Let's suppose you need strength and density for utilitarian ware.This is a terra cotta body, L4170B, it has a much wider firing range than most terra cottas. Still, it is not like white-burning bodies, its "practical firing window" is much narrower than what looking at these fired bars and graph suggest. On paper, cone 5 hits zero porosity. And, in-hand, the bar feels like a porcelain. But ware will warp during firing and transparent glazes will be completely clouded with bubbles (when pieces are glazed inside and out). What about cone 3? Its numbers put it in stoneware territory, water tight. But decomposition gases still bubble glazes! Cone 2? Much better, it has below 4% porosity (any fitted glaze will make it water-tight), below 6% fired shrinkage, still very strong. But there are still issues: Accidental overfiring drastically darkens the color. Low fire commercial glazes may not work at cone 2. How about cone 02? This is a sweet-spot. This body has only 6% porosity (compared to the 11% of cone 04). Most low fire cone 06-04 glazes are still fine at cone 02. And glaze bubble-clouding is minimal. What if you must fire this at cone 04? Pieces will be "sponges" with 11% porosity, shrinking only 2% (for low density, poor strength). There is another advantage of firing as high as possible: Glazes and engobes bond better. As an example of a low fire transparent base that works fine on this up to cone 2: G1916Q.

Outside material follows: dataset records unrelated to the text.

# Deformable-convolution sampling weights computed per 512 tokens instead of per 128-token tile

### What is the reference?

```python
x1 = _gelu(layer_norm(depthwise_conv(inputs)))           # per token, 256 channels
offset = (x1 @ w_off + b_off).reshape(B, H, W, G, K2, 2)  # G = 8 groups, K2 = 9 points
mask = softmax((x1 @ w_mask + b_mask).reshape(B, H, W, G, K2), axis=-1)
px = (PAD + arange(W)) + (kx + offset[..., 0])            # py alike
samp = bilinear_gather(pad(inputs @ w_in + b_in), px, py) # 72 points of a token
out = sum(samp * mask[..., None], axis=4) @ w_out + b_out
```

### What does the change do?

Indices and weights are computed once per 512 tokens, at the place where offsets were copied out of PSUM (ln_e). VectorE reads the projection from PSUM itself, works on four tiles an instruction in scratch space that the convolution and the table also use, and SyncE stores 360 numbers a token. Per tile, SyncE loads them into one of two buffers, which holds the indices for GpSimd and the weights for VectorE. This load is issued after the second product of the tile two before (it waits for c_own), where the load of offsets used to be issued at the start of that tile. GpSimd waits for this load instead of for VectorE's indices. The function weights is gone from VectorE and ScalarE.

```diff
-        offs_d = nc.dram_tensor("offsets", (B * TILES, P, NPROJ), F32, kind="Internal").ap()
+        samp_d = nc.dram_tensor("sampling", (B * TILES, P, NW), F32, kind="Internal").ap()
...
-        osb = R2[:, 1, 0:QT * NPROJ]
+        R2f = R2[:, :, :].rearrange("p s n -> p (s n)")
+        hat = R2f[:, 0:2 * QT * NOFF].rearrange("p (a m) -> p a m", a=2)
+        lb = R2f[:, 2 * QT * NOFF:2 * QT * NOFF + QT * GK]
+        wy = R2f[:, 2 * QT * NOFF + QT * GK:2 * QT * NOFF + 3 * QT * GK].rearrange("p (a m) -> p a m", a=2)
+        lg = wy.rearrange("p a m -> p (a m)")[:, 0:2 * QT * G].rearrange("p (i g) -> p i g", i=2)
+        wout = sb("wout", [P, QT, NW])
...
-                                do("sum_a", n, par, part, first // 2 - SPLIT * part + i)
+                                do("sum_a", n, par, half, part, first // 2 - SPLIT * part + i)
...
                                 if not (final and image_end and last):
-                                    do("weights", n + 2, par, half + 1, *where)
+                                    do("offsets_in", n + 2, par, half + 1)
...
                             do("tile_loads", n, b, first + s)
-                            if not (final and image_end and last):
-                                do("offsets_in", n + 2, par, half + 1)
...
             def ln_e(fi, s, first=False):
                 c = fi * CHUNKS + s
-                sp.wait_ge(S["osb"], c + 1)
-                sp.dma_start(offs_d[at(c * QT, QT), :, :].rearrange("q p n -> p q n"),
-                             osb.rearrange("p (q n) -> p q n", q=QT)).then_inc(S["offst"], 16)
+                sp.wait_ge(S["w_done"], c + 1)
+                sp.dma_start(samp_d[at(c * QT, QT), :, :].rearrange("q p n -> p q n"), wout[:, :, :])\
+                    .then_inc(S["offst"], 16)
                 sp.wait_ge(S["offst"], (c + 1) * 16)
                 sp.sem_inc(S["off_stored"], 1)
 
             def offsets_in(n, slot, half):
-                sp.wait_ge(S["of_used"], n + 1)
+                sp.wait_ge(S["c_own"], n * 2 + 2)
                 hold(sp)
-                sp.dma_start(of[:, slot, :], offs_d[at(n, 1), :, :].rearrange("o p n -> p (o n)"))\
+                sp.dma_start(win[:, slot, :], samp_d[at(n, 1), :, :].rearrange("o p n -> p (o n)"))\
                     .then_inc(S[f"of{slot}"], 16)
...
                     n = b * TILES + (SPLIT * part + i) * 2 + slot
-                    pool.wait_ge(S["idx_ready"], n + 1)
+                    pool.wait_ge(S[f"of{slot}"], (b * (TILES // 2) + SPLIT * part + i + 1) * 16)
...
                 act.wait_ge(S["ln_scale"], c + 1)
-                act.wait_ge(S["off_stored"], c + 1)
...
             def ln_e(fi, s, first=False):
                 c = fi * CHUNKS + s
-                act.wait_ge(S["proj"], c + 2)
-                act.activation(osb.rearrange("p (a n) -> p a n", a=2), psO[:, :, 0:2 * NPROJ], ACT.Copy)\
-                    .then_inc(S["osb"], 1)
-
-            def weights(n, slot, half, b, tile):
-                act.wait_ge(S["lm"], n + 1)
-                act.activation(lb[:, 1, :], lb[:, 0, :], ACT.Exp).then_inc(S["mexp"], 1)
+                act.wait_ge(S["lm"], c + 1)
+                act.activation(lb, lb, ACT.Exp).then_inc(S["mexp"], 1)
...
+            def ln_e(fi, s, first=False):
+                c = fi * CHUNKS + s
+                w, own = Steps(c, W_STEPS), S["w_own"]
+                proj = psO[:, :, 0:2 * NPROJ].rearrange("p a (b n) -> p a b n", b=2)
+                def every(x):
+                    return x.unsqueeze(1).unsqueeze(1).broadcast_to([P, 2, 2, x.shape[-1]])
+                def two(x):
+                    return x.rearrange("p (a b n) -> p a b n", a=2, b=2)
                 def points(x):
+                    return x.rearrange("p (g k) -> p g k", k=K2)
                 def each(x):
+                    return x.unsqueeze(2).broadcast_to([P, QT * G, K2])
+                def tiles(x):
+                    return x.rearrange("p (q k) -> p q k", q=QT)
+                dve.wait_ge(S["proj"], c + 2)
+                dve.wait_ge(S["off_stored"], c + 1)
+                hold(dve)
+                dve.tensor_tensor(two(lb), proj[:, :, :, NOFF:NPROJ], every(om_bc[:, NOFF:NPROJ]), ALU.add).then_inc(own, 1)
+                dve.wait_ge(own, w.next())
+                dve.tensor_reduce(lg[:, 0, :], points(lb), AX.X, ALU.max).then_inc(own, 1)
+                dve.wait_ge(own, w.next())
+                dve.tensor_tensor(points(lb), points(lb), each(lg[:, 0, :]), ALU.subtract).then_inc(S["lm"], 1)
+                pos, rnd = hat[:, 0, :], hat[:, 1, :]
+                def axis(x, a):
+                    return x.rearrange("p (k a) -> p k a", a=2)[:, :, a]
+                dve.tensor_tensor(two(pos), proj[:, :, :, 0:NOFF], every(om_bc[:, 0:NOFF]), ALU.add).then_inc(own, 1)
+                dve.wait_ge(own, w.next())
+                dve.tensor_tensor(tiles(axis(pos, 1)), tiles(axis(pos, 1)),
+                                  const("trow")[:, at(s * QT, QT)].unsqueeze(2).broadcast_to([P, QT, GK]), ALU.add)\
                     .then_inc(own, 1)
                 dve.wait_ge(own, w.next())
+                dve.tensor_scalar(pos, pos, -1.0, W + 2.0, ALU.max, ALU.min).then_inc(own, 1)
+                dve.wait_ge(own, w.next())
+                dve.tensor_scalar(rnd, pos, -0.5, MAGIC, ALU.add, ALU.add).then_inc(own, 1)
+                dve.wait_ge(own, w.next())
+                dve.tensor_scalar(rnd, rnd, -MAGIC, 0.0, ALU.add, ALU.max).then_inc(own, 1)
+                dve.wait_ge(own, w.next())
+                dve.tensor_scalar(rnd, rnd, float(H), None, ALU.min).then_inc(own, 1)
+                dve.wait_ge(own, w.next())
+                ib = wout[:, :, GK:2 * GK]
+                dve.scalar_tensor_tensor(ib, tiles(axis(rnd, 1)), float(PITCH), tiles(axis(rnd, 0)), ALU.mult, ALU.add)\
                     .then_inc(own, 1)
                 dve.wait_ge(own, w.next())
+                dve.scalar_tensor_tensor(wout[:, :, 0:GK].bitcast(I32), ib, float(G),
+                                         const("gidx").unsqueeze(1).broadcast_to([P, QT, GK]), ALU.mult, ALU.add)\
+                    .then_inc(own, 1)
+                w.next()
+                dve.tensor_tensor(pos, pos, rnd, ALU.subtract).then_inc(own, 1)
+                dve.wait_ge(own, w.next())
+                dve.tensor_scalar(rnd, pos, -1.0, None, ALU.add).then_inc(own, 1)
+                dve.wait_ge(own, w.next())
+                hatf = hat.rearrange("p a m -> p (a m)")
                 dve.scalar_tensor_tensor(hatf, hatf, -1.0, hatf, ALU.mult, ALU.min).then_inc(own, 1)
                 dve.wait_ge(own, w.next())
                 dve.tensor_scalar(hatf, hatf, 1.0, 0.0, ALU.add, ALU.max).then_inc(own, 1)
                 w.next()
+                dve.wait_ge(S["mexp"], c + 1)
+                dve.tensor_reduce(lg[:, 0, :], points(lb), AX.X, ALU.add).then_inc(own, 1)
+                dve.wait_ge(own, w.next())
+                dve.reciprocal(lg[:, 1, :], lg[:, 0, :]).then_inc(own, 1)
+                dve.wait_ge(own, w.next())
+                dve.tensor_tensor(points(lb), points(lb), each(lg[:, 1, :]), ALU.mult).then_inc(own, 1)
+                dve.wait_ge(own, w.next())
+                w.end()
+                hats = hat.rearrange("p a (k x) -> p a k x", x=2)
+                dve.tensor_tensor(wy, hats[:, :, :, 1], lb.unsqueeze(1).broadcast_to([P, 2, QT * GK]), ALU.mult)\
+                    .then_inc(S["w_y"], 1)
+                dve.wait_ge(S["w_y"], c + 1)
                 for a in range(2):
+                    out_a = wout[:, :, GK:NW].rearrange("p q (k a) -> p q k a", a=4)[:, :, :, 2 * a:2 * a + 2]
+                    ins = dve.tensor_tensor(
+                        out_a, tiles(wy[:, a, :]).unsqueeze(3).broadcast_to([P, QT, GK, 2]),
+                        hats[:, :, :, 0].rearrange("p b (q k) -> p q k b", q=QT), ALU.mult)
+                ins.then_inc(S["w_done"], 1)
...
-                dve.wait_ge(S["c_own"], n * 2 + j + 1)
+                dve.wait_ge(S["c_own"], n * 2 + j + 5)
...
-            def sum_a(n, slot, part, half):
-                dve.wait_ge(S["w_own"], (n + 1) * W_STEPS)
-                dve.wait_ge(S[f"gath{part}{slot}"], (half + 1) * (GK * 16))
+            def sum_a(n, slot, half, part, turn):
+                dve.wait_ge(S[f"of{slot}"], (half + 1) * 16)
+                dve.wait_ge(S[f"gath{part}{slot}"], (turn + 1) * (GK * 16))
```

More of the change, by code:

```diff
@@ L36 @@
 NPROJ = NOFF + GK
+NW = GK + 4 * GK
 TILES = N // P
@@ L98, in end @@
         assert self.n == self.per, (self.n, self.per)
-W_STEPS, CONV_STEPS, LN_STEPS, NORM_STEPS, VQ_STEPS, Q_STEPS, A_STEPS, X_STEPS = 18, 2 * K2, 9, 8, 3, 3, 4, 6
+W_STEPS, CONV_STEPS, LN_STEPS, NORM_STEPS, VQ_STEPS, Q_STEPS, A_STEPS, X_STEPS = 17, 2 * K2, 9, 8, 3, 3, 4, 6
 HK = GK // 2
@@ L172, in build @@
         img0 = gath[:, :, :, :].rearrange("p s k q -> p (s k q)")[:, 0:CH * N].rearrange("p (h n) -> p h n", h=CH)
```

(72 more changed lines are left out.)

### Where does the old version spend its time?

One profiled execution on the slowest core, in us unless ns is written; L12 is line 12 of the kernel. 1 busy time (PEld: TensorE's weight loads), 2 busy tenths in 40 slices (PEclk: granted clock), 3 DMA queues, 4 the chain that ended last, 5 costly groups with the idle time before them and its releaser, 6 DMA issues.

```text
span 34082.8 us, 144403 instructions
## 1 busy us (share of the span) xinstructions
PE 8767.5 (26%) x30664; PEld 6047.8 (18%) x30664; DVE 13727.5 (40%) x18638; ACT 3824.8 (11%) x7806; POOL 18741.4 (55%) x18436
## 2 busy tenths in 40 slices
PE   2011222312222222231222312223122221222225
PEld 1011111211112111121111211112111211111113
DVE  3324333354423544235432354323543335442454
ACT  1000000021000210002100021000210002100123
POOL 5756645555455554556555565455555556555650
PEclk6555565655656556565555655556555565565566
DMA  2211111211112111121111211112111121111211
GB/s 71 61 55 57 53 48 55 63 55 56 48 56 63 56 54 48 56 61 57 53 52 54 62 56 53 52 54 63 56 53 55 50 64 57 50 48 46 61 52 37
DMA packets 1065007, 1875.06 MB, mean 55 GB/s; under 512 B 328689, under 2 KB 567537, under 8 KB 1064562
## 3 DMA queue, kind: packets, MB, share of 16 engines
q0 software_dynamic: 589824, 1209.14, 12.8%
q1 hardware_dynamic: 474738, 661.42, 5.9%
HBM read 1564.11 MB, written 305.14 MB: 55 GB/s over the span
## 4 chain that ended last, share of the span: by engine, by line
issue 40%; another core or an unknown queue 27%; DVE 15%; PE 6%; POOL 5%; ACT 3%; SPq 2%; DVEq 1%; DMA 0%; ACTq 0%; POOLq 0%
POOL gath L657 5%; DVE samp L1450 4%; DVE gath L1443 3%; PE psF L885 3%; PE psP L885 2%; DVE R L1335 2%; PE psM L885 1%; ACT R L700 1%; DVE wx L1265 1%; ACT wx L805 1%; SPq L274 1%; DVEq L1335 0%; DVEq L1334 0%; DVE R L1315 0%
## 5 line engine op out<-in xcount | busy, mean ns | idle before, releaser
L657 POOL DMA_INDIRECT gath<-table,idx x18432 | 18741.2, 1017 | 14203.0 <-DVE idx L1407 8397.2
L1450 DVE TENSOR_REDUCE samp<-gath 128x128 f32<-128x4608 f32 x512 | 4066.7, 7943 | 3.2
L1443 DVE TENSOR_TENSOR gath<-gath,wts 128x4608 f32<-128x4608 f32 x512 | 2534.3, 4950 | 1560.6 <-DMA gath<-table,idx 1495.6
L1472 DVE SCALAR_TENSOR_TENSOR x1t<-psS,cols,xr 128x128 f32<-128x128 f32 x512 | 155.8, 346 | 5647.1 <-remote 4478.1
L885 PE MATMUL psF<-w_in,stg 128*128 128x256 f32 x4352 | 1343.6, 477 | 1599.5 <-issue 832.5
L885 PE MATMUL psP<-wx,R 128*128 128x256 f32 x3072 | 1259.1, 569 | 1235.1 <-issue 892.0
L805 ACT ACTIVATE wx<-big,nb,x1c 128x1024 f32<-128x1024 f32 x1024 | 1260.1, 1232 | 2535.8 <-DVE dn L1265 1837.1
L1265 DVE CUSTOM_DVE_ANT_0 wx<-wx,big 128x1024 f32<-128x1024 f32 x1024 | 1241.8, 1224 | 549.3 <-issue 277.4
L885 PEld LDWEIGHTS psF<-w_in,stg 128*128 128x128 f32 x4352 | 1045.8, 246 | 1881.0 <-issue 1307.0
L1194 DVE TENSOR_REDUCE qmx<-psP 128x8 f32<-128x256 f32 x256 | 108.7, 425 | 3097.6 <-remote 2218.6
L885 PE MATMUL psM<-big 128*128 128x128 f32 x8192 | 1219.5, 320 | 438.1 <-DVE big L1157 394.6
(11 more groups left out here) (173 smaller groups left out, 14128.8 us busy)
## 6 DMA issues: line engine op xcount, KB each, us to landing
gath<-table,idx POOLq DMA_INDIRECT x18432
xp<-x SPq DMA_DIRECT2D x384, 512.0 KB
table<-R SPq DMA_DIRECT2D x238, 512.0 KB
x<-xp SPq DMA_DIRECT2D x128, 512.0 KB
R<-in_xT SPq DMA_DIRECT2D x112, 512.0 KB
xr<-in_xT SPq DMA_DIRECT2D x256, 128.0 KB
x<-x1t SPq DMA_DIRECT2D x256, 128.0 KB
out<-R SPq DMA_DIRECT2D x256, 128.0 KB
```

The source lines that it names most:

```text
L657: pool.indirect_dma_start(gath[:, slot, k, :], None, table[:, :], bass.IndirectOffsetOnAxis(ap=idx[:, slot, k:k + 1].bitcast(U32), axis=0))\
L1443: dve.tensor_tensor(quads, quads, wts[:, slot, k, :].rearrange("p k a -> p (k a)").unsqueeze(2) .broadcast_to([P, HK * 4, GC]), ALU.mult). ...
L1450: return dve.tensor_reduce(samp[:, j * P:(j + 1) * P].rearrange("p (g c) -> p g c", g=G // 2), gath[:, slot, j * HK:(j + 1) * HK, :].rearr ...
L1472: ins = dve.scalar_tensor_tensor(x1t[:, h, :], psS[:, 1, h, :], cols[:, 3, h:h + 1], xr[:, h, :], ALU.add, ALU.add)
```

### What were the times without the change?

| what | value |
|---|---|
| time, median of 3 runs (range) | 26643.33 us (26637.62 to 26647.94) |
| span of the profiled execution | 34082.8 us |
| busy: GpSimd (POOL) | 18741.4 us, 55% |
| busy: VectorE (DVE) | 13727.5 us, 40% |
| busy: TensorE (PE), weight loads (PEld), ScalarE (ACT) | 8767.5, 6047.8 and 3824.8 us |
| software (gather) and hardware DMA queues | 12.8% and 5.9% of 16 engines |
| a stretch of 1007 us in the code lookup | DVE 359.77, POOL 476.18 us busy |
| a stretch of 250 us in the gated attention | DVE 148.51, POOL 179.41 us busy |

Physical data. Data about the working, drying and firing properties that can measured. These test bars show how stable this unusual terra cotta body, L4170B, is across a wide temperature range (from cone 8 down to 06)! Using the SBAB test procedure, I measured the shrinkage and porosity of each bar (and recorded the data in my Insight-live group account, it displays it like the black and red chart shown). I also made test bars of a super-white engobe, L3685Z3, and compiled the same data. That enabled two approaches to fitting engobe-to-body. First, isolate a temperature at which both have the same fired shrinkage, and are therefore compatible. Unfortunately there isn't one, the white engobe has much lower fired shrinkage at all practical temperatures! Option 2 is to add frit to the white engobe to make it as vitreous as the body. I started with a 5% addition of Ferro Frit 3110. At my target temperature, cone 02, that increased the shrinkage from 2.1% to 5.5% (this red body is 4.3%). So 5% frit is too much. So, the next move is clear, I will try 3% frit. It will only be necessary to test it at the one temperature. Because both engobe and body and not volatile, I am confident in just testing at cone 02.
These were cast by Anna Lisovskaya, they are fired at cone 03. They are supposed to fit into hexagonal welded frames, but during firing many of them warp enough to fit poorly. Why? The color differences are most obvious here. With that color associates a firing shrinkage difference, the darker ones shrink significantly more. Something less obvious: the sides against the elements receive direct radiant heat, so they shrink more, turning a perfect hexagon into an imperfect one. Terra cotta clays are volatile, that means their approach to maximum density during heat-up, accompanied by shrinkage, happens across a narrow temperature range. Accurate and even firing are paramount. In a radiant-heat electric kiln this can be very difficult. Two approaches could work here: Fire at a lower temperature, perhaps cone 04. Or, greatly slow rate-of-rise for the last 100F, perhaps over several hours.
The term Terra Cotta can refer to a process or a kind of clay. Terra cotta clays are high in iron and available almost everywhere. While they vitrify at low temperatures, they are typically fired much lower than that and covered with colorful glazes.